El artículo 64 del Código Penal, modificado por el canon 30 de la Ley 1709 de 2014, estipula la procedencia de dicho mecanismo sustitutivo de la pena, así: […] El juez, previa valoración de la conducta punible, concederá la libertad condicional a la persona condenada a pena privativa de la libertad cuando haya cumplido con los siguientes requisitos (…): 1.
Que la persona haya cumplido las tres quintas (3/5) partes de la pena. 2. Que su adecuado desempeño y comportamiento durante el tratamiento penitenciario en el centro de reclusión permita suponer fundadamente que no existe necesidad de continuar la ejecución de la pena. 3. Que demuestre arraigo familiar y social. Corresponde al juez competente para conceder la libertad condicional establecer, con todos los elementos de prueba allegados a la actuación, la existencia o inexistencia del arraigo.

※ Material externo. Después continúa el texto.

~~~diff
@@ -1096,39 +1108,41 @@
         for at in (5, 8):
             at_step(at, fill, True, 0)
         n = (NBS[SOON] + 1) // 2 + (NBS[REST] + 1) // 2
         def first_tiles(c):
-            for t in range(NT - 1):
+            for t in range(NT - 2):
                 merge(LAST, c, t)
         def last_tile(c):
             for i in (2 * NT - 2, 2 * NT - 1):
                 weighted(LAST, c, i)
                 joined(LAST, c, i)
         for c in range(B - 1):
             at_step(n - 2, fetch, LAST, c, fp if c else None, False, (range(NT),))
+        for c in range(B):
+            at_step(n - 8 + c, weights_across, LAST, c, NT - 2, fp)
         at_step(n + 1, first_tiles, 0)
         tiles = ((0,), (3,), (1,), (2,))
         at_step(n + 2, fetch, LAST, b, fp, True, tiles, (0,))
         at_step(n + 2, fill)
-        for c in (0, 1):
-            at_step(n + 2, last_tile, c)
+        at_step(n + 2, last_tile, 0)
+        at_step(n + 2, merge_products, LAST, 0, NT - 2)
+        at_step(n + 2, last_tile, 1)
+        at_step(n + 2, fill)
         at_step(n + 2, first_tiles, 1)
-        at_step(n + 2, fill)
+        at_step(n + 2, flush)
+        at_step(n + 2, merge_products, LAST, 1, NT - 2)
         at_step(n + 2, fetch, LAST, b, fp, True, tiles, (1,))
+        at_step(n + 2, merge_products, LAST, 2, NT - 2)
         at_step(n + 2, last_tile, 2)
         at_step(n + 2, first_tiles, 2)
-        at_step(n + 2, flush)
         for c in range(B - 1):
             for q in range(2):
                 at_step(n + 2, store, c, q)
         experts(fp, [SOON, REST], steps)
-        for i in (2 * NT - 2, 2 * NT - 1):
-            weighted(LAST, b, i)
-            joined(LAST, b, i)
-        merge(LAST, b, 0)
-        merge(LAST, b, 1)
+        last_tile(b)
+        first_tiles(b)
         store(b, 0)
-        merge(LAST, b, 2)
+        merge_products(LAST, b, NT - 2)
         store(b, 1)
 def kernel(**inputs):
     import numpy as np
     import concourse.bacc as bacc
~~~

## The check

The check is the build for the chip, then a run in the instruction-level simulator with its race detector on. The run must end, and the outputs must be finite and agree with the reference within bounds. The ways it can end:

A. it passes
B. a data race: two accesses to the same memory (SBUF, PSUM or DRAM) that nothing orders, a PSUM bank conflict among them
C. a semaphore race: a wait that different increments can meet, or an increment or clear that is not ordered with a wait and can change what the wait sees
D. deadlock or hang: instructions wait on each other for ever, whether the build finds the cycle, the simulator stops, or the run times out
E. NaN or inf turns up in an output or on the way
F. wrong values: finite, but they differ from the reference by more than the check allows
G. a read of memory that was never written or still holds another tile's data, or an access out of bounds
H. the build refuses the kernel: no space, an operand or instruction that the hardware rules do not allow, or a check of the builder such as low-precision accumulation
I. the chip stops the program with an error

En todo caso su concesión estará supeditada a la reparación a la víctima o al aseguramiento del pago de la indemnización mediante garantía personal, real, bancaria o acuerdo de pago, salvo que se demuestre insolvencia del condenado. El tiempo que falte para el cumplimiento de la pena se tendrá como periodo de prueba. Cuando este sea inferior a tres años, el juez podrá aumentarlo hasta en otro tanto igual, de considerarlo necesario. 15.- Respecto a la valoración de la conducta punible, la Corte Constitucional, en sentencia CC C-757-2014, teniendo como referencia la Sentencia CC C-194-2005, determinó, en primer lugar, cuál es la función del juez de ejecución de penas y, de acuerdo a ésta, cuál es la valoración de la conducta punible que debía realizar. […] El juicio que adelanta el Juez de Ejecución de Penas tiene una finalidad específica, cual es la de establecer la necesidad de continuar con el tratamiento penitenciario a partir del comportamiento carcelario del condenado.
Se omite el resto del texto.